Lesson 21 of 25

List Comprehensions & Generators

Advanced Comprehensions

We introduced basic list comprehensions earlier. Now let's explore more advanced patterns including nested comprehensions, dictionary comprehensions, set comprehensions, and conditional expressions within comprehensions.

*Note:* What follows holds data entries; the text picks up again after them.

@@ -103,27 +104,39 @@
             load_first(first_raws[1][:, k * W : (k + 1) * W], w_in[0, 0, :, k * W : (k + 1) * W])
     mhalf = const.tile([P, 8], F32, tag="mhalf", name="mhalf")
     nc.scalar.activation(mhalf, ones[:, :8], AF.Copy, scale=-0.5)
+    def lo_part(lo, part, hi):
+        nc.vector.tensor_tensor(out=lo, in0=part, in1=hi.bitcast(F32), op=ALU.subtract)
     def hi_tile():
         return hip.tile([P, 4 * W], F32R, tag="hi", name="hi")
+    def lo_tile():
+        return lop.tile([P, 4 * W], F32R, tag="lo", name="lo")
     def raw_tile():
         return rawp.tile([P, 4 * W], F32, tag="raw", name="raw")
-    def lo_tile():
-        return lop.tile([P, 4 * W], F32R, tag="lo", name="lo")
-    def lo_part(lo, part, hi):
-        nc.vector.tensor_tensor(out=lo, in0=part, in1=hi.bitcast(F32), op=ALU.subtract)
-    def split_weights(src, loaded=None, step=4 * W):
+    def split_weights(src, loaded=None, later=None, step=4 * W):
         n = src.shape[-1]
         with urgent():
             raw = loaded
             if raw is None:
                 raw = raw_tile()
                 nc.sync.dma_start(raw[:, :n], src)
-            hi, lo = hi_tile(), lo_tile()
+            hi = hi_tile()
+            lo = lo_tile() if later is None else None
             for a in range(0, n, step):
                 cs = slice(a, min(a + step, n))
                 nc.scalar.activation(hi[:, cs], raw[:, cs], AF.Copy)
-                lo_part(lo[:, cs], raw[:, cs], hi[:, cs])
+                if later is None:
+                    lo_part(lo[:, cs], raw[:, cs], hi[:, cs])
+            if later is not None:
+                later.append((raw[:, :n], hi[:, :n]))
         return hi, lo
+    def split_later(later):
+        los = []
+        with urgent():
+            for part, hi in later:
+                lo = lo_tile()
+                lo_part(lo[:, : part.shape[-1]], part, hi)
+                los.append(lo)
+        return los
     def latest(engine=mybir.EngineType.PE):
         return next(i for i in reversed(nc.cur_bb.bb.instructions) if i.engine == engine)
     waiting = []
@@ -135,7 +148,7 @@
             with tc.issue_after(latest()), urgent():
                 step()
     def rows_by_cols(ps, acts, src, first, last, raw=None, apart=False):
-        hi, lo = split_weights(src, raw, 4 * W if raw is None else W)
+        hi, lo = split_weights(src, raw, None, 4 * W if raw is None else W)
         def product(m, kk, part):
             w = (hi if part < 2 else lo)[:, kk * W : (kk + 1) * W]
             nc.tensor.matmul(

These patterns let you write powerful transformations in a single, readable expression.

Example
# Nested list comprehension — create a matrix
matrix = [[i * j for j in range(1, 5)] for i in range(1, 5)]
for row in matrix:
    print(row)
# [1, 2, 3, 4]
# [2, 4, 6, 8]
# [3, 6, 9, 12]
# [4, 8, 12, 16]

# Conditional expression in comprehension
numbers = range(-5, 6)
labels = [f"{n} is positive" if n > 0 else f"{n} is negative" if n < 0 else "zero" for n in numbers]
print(labels)

# Dictionary comprehension
words = ["hello", "world", "python"]
word_lengths = {word: len(word) for word in words}
print(word_lengths)  # {'hello': 5, 'world': 5, 'python': 6}

# Set comprehension
nums = [1, 1, 2, 2, 3, 3, 4, 4]
unique_squares = {n ** 2 for n in nums}
print(unique_squares)  # {1, 4, 9, 16}

# Flattening nested lists
nested = [[1, 2], [3, 4], [5, 6]]
flat = [item for sublist in nested for item in sublist]
print(flat)  # [1, 2, 3, 4, 5, 6]
  • [expr for item in iterable] — basic list comprehension
  • [expr for item in iterable if condition] — with filter
  • [expr_if_true if condition else expr_if_false for item in iterable] — with conditional expression
  • {key: value for item in iterable} — dictionary comprehension
  • {expr for item in iterable} — set comprehension
Try Advanced Comprehensions
JavaScript
# Multiplication table
table = [[i * j for j in range(1, 6)] for i in range(1, 6)]
for row in table:
    print(row)

print()

# Dict comprehension
word_lengths = {w: len(w) for w in ["hello", "world", "python"]}
print(word_lengths)

# Classify numbers
classified = ["even" if n % 2 == 0 else "odd" for n in range(1, 6)]
print(classified)
Notes
  • Don't overuse comprehensions. If a comprehension becomes too complex to read at a glance, break it into a regular for loop instead.

Generators and yield

A generator is a special type of iterator that generates values lazily — one at a time, on demand — instead of storing them all in memory at once. This makes generators memory-efficient for large datasets.

You create a generator function using the 'yield' keyword instead of 'return'. Each time yield is called, the function's state is paused and the value is produced. Calling next() resumes from where it left off.

Example
# Generator function
def count_up(limit):
    n = 1
    while n <= limit:
        yield n  # Pause and produce a value
        n += 1

# Using the generator
counter = count_up(5)
print(next(counter))  # 1
print(next(counter))  # 2
print(next(counter))  # 3

# Iterating over a generator
for num in count_up(5):
    print(num, end=" ")  # 1 2 3 4 5
print()

# Generator expression (like list comprehension but with parentheses)
squares_gen = (x ** 2 for x in range(1, 1000000))
print(next(squares_gen))  # 1
print(next(squares_gen))  # 4
# Memory efficient! Doesn't create a list of 1 million items

# Practical example — reading large files
def read_large_file(path):
    with open(path, 'r') as f:
        for line in f:
            yield line.strip()

# Chaining generators
def fibonacci():
    a, b = 0, 1
    while True:
        yield a
        a, b = b, a + b

fib = fibonacci()
first_10 = [next(fib) for _ in range(10)]
print(first_10)  # [0, 1, 1, 2, 3, 5, 8, 13, 21, 34]
  • yield — produce a value and pause the function
  • next(generator) — resume the generator and get the next value
  • Generator expressions use () instead of [] — (expr for item in iterable)
  • Generators are single-use: once exhausted, they cannot be restarted
  • Generators are memory-efficient for large or infinite sequences
Try Generators
JavaScript
# Fibonacci generator
def fibonacci():
    a, b = 0, 1
    while True:
        yield a
        a, b = b, a + b

fib = fibonacci()
first_10 = [next(fib) for _ in range(10)]
print("Fibonacci:", first_10)

# Generator expression
squares = (x**2 for x in range(1, 6))
print("Squares:", list(squares))
Notes
  • Use generators when working with large datasets, streaming data, or infinite sequences. They save memory by producing values on demand rather than storing everything at once.